The campus was developed as the Pennsylvania Soldier's Orphan School after the American Civil War. The school was moved from the old Madison College in Uniontown up to the mountain location with fresh air and a healthier environment for the children. The school operated from 1875 until 1908. The Whyel Chapel was built in 1880. Students were fed, clothed, and educated, and graduated at 16 years old with a trade or skill to support themselves.

The property eventually passed through several British owners. It was donated by Harry Whyel to the Pittsburgh Conference of the Methodist Church, dedicated on August 2, 1941, and consisted at that time of 180 acre and 11 buildings. It is named after Joseph Coulon de Villiers de Jumonville, who was killed during a skirmish with George Washington at the Battle of Jumonville Glen that set off the French and Indian War.

The facility operated as a summer-only camp until 1970 and has hosted retreats and summer camps since then.

===Cross===
Jumonville contains a 60 ft cross that stands on top of Dunbar's Knob (elevation 2480 ft). It is visible from seven counties, three states, and 50 mi on a clear day.

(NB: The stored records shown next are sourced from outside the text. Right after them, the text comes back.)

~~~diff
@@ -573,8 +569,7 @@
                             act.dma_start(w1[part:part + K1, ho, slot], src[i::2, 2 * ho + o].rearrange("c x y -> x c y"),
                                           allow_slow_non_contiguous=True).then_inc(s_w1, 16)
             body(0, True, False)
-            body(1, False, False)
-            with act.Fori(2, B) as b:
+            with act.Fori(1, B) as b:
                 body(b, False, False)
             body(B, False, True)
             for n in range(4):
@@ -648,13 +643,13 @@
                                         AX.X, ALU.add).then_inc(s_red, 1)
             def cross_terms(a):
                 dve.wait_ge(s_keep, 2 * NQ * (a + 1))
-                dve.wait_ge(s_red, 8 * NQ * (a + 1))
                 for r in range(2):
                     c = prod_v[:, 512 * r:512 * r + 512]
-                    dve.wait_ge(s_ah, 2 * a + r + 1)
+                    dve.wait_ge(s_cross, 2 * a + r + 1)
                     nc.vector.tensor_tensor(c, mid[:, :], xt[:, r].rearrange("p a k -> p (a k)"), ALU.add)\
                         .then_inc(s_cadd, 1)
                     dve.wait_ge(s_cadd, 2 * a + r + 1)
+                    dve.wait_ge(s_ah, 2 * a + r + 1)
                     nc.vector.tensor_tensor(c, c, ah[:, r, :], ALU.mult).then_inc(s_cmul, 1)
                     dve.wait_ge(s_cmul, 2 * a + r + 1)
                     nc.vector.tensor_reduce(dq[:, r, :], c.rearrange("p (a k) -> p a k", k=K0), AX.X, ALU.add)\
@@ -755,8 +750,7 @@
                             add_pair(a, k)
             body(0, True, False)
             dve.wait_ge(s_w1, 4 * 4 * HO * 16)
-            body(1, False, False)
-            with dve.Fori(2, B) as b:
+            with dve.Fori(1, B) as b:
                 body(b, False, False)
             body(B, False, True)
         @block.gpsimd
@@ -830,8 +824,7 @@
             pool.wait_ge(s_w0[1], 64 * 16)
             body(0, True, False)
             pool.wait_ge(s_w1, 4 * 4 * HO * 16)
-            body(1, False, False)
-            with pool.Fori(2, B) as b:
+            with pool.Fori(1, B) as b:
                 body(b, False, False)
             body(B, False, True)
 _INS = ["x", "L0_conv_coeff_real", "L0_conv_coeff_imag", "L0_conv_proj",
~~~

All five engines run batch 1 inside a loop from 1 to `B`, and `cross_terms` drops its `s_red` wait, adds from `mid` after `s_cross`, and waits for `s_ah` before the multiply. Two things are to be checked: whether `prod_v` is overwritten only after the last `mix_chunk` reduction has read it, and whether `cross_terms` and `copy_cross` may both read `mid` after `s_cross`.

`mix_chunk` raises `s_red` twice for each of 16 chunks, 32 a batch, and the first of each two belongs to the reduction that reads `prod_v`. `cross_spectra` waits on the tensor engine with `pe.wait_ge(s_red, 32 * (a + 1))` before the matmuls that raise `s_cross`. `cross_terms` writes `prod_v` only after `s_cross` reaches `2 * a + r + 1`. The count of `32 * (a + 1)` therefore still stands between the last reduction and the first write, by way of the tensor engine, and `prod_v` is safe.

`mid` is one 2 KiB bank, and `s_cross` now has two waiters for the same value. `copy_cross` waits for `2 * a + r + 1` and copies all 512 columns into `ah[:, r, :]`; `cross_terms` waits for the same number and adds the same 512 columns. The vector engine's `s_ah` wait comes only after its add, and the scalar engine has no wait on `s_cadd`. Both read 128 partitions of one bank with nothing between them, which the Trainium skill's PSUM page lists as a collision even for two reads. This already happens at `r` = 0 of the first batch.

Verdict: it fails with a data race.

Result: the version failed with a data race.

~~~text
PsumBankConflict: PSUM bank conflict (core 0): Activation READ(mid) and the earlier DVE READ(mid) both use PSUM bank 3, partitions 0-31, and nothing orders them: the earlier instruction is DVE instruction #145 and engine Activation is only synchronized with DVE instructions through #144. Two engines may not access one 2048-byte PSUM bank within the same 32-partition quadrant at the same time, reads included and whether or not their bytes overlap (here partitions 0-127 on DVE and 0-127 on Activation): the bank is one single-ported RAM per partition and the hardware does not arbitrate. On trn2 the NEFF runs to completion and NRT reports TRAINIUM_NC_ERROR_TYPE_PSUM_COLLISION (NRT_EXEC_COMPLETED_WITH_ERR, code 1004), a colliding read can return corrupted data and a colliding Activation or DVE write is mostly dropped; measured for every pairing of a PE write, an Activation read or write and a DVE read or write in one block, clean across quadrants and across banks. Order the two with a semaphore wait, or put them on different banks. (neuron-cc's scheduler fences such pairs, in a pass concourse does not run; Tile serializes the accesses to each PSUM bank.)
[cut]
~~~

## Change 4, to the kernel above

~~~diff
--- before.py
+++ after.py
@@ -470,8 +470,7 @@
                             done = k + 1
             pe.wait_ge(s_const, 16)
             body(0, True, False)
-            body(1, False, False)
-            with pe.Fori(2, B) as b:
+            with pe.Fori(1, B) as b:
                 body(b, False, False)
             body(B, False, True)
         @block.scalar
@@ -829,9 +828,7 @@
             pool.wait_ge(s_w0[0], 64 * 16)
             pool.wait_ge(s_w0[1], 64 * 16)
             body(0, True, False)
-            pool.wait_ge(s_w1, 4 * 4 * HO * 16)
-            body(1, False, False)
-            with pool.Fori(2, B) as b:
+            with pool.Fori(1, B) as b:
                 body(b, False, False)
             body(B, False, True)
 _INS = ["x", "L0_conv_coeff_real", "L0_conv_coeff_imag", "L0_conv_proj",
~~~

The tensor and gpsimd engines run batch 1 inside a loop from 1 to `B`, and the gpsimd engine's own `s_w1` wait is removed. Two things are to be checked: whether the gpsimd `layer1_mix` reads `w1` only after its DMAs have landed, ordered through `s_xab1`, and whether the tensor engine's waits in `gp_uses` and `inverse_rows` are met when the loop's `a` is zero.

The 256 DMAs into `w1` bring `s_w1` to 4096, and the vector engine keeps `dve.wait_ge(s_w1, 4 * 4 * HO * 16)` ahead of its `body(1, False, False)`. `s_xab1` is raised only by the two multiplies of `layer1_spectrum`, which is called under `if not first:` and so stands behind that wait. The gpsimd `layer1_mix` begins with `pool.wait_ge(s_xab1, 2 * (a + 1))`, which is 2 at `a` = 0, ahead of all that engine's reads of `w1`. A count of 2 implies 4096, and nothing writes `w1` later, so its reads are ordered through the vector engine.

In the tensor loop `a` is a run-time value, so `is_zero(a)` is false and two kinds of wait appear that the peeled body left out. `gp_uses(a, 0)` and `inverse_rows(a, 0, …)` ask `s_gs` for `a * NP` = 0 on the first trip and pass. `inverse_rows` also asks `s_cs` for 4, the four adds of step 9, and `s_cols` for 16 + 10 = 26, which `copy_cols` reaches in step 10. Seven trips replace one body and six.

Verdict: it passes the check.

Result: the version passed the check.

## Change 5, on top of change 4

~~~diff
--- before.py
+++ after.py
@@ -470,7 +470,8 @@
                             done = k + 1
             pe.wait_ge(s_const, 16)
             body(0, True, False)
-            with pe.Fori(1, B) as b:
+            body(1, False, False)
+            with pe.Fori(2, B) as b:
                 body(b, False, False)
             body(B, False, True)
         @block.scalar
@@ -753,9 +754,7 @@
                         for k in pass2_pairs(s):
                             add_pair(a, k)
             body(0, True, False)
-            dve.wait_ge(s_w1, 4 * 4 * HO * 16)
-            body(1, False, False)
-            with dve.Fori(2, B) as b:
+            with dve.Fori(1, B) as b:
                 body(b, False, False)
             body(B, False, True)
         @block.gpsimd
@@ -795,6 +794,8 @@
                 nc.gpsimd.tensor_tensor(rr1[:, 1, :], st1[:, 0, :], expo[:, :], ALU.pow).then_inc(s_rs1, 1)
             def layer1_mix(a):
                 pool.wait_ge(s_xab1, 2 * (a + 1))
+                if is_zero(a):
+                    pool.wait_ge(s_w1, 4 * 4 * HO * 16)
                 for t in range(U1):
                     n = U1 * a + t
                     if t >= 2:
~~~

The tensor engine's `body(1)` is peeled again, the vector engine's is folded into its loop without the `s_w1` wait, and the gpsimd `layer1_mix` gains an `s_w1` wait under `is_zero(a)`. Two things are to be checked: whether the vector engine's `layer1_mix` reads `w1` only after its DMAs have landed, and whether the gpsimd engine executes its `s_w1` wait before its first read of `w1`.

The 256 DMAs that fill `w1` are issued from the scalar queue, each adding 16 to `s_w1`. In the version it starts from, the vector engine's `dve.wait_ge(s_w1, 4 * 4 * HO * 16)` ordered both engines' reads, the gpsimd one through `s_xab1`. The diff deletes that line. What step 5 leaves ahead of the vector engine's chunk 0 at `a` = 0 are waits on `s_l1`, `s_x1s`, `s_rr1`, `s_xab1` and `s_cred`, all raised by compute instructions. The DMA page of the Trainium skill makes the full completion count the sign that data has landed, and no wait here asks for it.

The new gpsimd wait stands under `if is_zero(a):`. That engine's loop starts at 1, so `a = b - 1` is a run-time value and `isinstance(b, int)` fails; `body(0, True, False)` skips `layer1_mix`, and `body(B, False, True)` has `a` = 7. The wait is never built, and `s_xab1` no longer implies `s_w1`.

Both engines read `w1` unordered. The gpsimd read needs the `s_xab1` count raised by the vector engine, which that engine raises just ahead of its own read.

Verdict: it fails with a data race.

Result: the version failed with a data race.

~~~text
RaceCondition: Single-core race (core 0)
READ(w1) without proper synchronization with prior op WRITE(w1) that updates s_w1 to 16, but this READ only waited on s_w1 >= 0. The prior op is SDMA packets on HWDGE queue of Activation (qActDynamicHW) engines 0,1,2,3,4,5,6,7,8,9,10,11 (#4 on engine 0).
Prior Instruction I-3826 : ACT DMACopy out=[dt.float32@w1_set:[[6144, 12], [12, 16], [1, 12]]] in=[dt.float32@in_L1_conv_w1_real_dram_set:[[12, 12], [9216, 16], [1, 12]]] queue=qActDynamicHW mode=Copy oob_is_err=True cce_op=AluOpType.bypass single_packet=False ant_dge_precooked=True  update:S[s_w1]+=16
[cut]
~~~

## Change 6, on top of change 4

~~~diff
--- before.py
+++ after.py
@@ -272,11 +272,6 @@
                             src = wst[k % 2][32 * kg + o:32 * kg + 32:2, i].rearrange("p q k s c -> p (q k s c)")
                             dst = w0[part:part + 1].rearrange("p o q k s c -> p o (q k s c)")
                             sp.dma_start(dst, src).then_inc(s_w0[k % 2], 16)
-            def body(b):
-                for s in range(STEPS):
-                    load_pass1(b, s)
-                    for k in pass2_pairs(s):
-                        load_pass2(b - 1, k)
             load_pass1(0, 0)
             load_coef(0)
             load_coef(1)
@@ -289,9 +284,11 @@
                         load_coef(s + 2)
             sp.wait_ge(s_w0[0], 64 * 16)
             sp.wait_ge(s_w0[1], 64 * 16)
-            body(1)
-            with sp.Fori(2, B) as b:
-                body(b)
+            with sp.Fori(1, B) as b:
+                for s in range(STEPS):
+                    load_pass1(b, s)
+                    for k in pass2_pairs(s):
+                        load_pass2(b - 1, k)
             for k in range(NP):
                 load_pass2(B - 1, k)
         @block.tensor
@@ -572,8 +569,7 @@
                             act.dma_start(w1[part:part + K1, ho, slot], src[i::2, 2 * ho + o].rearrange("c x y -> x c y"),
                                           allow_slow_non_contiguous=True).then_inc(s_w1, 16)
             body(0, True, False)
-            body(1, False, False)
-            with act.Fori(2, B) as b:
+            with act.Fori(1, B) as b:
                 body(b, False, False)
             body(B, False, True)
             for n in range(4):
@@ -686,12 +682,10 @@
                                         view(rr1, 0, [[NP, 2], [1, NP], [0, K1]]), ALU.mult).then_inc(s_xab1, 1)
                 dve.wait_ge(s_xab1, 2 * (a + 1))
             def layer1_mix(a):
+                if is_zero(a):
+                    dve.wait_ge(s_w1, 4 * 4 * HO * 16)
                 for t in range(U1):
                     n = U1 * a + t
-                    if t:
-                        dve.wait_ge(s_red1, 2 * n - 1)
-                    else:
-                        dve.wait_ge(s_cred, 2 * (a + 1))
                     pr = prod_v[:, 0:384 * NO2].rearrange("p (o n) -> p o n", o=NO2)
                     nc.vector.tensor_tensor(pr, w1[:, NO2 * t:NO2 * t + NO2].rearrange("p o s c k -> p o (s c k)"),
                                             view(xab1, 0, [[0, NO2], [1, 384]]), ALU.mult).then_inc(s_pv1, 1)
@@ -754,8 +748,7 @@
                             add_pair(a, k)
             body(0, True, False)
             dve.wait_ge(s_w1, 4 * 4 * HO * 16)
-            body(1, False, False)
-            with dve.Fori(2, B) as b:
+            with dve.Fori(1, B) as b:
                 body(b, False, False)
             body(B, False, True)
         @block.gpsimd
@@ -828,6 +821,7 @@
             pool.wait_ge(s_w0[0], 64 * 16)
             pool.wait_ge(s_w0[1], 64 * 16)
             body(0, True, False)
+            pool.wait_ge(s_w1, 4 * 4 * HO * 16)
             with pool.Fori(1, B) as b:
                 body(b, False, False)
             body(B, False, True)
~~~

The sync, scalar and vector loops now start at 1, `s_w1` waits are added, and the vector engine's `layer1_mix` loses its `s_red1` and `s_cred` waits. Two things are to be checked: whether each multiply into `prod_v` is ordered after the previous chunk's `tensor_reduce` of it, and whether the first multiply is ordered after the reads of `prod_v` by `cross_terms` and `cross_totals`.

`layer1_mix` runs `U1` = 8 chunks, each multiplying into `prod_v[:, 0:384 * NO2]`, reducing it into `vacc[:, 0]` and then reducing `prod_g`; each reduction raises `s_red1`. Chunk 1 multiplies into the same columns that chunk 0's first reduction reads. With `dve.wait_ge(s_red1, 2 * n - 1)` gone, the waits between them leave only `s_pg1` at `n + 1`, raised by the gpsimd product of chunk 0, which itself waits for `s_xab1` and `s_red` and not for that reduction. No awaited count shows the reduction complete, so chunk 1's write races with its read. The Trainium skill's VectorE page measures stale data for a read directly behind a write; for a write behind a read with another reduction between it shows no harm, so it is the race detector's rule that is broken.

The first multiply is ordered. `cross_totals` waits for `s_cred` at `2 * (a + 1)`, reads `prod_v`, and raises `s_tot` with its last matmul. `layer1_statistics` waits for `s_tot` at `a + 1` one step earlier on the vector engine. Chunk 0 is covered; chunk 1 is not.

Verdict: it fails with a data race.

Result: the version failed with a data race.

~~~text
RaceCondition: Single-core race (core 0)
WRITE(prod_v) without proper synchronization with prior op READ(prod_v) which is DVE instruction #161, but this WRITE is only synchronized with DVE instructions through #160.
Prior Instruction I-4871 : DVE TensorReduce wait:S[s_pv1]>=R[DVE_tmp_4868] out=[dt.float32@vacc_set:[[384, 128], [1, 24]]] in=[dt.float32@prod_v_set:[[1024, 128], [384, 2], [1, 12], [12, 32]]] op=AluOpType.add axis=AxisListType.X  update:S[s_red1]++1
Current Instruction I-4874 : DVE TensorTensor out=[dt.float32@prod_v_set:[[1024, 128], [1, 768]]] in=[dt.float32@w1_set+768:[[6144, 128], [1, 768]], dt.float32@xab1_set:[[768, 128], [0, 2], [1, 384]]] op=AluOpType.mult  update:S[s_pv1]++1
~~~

Thousands of Sunday School children contributed nickels and dimes to help build the cross, and their names are sealed in the 183-ton concrete foundation. It was fabricated by Moore Metal Works of Greensburg and erected on August 26, 1950. Dedication services were held on September 9. The cross arms project 12 ft on each side of the main shaft. The cross weighs 55 tons and was designed to withstand winds up to 100 mph.